Before data collection, the researcher explained the scanning protocol to the participant. We then guided participants through adopting the correct scan-posture. Correct scan-posture means the participant’s feet were 20 cm apart to meet the protocol’s guidance; as Gill and Parker (2017) and ISO 20685 (ISO 2010). We communicated the correct scan-posture through prominent floor markings.

Our scanning processes:

• Non-consecutive scanning: Participants enter the scanning booth and adopt the scan-posture. Between each of the five scans, participants remain in the scanning booth but can relax or change position before again adopting the scanning posture.

• Consecutive scanning: Participants enter the scanning booth and adopt the scan-posture. We set the scanner to capture five scans while the participant remained in the scan-posture for the data capture period (30 s).

As posture influences scan repeatability (Gill and Parker 2017; Schwarz-Müller, Marshall, and Summerskill 2018), posture was standardised for all participants throughout this study. We exported all scan data into text files (.txt), with processing in Excel (Microsoft 2019) and statistical analysis in SPSS (IBM 2019).
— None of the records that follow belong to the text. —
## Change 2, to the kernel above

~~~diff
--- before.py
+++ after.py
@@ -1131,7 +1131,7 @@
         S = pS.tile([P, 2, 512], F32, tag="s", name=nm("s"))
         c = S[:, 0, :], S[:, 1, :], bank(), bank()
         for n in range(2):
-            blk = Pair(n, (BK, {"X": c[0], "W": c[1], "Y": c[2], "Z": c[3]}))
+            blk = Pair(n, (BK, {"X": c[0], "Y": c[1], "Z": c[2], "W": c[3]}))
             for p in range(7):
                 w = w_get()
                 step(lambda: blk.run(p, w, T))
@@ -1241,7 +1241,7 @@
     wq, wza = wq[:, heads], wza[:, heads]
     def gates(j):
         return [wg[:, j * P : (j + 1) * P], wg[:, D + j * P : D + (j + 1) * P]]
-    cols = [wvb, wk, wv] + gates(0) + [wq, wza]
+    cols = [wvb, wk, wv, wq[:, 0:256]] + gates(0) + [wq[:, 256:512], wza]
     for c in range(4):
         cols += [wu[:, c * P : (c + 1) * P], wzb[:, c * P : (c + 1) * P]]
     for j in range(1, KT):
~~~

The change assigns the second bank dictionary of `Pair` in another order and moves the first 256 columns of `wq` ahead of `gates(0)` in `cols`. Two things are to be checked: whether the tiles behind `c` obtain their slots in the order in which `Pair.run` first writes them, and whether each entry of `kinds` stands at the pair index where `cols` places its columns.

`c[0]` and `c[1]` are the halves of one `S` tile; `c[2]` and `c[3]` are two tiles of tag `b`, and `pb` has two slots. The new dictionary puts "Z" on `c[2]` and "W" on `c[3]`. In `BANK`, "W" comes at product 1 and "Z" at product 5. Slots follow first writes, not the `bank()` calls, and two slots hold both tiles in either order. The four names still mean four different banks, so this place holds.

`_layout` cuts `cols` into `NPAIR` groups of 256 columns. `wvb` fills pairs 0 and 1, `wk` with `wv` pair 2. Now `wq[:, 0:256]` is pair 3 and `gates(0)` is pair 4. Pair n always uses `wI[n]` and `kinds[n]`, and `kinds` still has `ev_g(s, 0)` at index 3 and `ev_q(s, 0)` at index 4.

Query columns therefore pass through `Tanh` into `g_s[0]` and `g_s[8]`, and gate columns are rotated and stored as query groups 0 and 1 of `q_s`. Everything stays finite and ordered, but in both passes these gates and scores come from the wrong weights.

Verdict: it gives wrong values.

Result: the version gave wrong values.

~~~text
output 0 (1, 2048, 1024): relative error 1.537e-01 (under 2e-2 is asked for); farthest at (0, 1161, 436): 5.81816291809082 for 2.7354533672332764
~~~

We assess the 121 default scan measurements’ importance to garment-sizing criteria against ISO 13402:2 (BSI 2002); outlined in Appendix A. Where ISO 13402:2 did not mention a measurement deemed necessary to garment development, we use existing methods of pattern construction (regarding guidance) as benchmarks. After analysis, we rank measurements⁴ as importance level 1–4:

1. Essential in sizing and pattern construction

2. Essential in pattern construction

3. Often required in Pattern construction

4. Possible to use in pattern construction

Data processing (Gryphon)

Post-processing operations

Once the data were collected, each scan was visually assessed to ensure surface data was free of errors and landmarks and measurements were placed correctly; as used in previous research (Gill and Parker 2017). Visually inspecting scans and extracted measurements is standard practice for any data collected through body scanning, and when using automated measurement extraction. We checked accuracy by screening scans for correct measurement placement. We also checked the scanner using an alignment device that calibrates it.

Gryphon processing

Once the measurement sets produced by the scanner have been visually verified, measurements from different sets (scans) are post-processed. We name our data processing method: Gryphon. The Gryphon process analyses each measurement set to identify, and remove, the two extremes of the data. Removing these points is an effective way to reduce the variability within the data because these two points are least likely to represent an accurate measurement.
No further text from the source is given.